◆ Supplied records
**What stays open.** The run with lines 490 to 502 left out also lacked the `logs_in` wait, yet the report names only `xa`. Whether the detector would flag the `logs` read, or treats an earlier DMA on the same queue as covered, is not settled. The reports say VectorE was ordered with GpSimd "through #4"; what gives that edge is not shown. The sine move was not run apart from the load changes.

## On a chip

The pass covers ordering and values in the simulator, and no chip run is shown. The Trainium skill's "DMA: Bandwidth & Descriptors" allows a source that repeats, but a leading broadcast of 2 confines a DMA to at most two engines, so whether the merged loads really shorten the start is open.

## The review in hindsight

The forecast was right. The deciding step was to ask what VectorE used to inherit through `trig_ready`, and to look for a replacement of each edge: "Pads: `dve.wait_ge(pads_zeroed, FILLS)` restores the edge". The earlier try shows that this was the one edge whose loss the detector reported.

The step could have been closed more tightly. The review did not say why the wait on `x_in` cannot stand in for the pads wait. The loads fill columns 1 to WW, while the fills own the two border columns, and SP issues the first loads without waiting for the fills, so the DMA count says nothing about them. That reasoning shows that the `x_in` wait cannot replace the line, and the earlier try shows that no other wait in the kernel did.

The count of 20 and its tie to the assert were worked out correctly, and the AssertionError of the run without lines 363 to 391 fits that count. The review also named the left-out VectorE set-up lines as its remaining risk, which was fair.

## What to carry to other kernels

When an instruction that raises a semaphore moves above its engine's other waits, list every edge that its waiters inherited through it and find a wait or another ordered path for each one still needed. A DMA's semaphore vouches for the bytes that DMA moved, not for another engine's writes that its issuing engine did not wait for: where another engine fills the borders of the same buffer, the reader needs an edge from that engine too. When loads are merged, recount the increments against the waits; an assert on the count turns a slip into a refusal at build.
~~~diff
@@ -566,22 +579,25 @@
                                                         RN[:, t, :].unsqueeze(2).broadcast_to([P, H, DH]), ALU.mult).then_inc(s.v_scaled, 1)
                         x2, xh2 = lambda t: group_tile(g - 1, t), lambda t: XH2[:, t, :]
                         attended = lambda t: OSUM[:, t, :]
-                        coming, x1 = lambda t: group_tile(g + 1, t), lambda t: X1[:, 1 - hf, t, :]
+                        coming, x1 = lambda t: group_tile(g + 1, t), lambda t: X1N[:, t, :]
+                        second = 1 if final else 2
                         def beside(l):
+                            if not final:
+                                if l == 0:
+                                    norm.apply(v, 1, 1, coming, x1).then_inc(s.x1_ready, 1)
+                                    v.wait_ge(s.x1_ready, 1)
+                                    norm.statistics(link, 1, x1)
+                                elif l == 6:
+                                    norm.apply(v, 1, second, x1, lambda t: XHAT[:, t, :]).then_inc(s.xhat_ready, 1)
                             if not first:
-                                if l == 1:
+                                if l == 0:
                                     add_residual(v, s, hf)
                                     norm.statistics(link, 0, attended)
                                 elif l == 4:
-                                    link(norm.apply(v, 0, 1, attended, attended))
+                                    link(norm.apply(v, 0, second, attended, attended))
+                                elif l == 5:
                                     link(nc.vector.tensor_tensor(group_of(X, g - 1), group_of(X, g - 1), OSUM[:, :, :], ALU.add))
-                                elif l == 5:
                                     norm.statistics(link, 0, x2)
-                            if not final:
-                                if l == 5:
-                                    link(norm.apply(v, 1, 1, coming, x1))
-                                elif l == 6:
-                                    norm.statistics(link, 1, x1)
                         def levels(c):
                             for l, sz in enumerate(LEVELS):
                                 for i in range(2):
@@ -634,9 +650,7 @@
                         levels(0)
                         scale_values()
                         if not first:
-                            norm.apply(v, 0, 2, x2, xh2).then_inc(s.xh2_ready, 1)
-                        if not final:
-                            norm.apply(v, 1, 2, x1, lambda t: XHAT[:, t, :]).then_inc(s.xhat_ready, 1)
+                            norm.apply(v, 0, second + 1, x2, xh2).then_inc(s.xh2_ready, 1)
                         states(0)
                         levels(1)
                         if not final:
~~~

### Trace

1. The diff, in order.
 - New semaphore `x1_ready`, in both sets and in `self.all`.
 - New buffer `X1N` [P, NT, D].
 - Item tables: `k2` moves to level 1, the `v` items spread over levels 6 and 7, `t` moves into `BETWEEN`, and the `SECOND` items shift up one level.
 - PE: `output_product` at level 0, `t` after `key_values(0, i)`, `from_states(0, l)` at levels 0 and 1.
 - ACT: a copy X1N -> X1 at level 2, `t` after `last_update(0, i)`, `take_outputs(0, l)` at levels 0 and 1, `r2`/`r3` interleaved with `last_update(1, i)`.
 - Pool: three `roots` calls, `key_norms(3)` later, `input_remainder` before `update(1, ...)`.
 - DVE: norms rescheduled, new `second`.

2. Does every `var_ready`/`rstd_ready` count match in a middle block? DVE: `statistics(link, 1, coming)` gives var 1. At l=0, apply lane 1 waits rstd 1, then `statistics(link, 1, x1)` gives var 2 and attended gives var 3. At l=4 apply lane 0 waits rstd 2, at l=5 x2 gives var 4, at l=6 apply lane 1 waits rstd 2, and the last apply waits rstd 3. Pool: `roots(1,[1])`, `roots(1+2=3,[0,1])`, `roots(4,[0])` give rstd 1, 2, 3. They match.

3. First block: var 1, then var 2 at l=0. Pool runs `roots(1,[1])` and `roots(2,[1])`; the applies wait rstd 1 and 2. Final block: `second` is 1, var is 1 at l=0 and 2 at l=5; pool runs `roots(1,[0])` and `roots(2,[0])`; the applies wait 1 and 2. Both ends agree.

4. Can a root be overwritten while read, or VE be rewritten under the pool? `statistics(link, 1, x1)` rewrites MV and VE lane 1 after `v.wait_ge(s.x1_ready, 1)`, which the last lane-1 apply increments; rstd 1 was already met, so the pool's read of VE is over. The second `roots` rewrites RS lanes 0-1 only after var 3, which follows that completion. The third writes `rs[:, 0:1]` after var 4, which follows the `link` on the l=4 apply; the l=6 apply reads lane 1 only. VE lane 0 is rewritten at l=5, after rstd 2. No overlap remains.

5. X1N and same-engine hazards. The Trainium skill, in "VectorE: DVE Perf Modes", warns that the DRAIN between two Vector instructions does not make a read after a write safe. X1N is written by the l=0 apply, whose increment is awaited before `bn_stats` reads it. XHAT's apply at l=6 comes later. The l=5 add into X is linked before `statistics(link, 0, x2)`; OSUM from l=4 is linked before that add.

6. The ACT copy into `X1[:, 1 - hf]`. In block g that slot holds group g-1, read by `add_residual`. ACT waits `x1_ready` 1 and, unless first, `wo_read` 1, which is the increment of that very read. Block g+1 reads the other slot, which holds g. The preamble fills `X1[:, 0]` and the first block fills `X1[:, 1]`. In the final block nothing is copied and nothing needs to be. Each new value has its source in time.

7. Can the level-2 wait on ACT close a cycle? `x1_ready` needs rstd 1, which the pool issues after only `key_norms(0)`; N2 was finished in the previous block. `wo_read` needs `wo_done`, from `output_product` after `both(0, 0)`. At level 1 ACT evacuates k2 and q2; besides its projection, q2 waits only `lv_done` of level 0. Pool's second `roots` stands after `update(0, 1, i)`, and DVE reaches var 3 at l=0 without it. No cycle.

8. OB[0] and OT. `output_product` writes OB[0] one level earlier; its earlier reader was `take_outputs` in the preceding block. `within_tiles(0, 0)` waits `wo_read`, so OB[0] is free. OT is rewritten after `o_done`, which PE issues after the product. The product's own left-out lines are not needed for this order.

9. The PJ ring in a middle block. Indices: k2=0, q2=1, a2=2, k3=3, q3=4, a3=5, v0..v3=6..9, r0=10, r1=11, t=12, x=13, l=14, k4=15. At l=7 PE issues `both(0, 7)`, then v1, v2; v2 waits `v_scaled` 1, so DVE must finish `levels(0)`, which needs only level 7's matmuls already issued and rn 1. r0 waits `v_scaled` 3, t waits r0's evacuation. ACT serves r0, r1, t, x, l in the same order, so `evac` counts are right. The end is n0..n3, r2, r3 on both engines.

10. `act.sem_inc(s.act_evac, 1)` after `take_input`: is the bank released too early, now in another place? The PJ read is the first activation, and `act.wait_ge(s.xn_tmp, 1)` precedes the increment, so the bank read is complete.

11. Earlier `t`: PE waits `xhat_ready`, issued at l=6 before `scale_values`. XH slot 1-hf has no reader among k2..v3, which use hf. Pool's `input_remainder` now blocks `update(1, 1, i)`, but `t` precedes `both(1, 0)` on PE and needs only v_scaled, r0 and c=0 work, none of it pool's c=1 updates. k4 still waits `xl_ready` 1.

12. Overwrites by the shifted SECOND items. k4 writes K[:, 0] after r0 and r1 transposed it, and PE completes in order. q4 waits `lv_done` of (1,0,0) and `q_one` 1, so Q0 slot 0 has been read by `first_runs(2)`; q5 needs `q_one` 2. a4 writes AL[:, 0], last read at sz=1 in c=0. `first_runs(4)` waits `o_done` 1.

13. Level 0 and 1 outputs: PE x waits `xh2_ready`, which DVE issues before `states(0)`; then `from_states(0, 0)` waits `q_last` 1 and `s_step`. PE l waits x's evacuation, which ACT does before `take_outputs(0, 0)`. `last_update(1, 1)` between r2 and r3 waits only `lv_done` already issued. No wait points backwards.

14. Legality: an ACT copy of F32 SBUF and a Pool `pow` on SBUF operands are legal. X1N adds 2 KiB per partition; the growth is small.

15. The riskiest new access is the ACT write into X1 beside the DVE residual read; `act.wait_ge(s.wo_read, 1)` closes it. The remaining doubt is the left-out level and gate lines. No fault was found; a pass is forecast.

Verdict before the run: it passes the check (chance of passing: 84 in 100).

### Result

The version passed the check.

◆ Assignment
Among the entries above, the lines between the ones containing "- ACT: a copy" and "5. X1N and same-engine", inclusive, are to be transcribed exactly. No other line is to be given.

◆ Task answer
 - ACT: a copy X1N -> X1 at level 2, `t` after `last_update(0, i)`, `take_outputs(0, l)` at levels 0 and 1, `r2`/`r3` interleaved with `last_update(1, i)`.
 - Pool: three `roots` calls, `key_norms(3)` later, `input_remainder` before `update(1, ...)`.
 - DVE: norms rescheduled, new `second`.

2. Does every `var_ready`/`rstd_ready` count match in a middle block? DVE: `statistics(link, 1, coming)` gives var 1. At l=0, apply lane 1 waits rstd 1, then `statistics(link, 1, x1)` gives var 2 and attended gives var 3. At l=4 apply lane 0 waits rstd 2, at l=5 x2 gives var 4, at l=6 apply lane 1 waits rstd 2, and the last apply waits rstd 3. Pool: `roots(1,[1])`, `roots(1+2=3,[0,1])`, `roots(4,[0])` give rstd 1, 2, 3. They match.

3. First block: var 1, then var 2 at l=0. Pool runs `roots(1,[1])` and `roots(2,[1])`; the applies wait rstd 1 and 2. Final block: `second` is 1, var is 1 at l=0 and 2 at l=5; pool runs `roots(1,[0])` and `roots(2,[0])`; the applies wait 1 and 2. Both ends agree.

4. Can a root be overwritten while read, or VE be rewritten under the pool? `statistics(link, 1, x1)` rewrites MV and VE lane 1 after `v.wait_ge(s.x1_ready, 1)`, which the last lane-1 apply increments; rstd 1 was already met, so the pool's read of VE is over. The second `roots` rewrites RS lanes 0-1 only after var 3, which follows that completion. The third writes `rs[:, 0:1]` after var 4, which follows the `link` on the l=4 apply; the l=6 apply reads lane 1 only. VE lane 0 is rewritten at l=5, after rstd 2. No overlap remains.

5. X1N and same-engine hazards. The Trainium skill, in "VectorE: DVE Perf Modes", warns that the DRAIN between two Vector instructions does not make a read after a write safe. X1N is written by the l=0 apply, whose increment is awaited before `bn_stats` reads it. XHAT's apply at l=6 comes later. The l=5 add into X is linked before `statistics(link, 0, x2)`; OSUM from l=4 is linked before that add.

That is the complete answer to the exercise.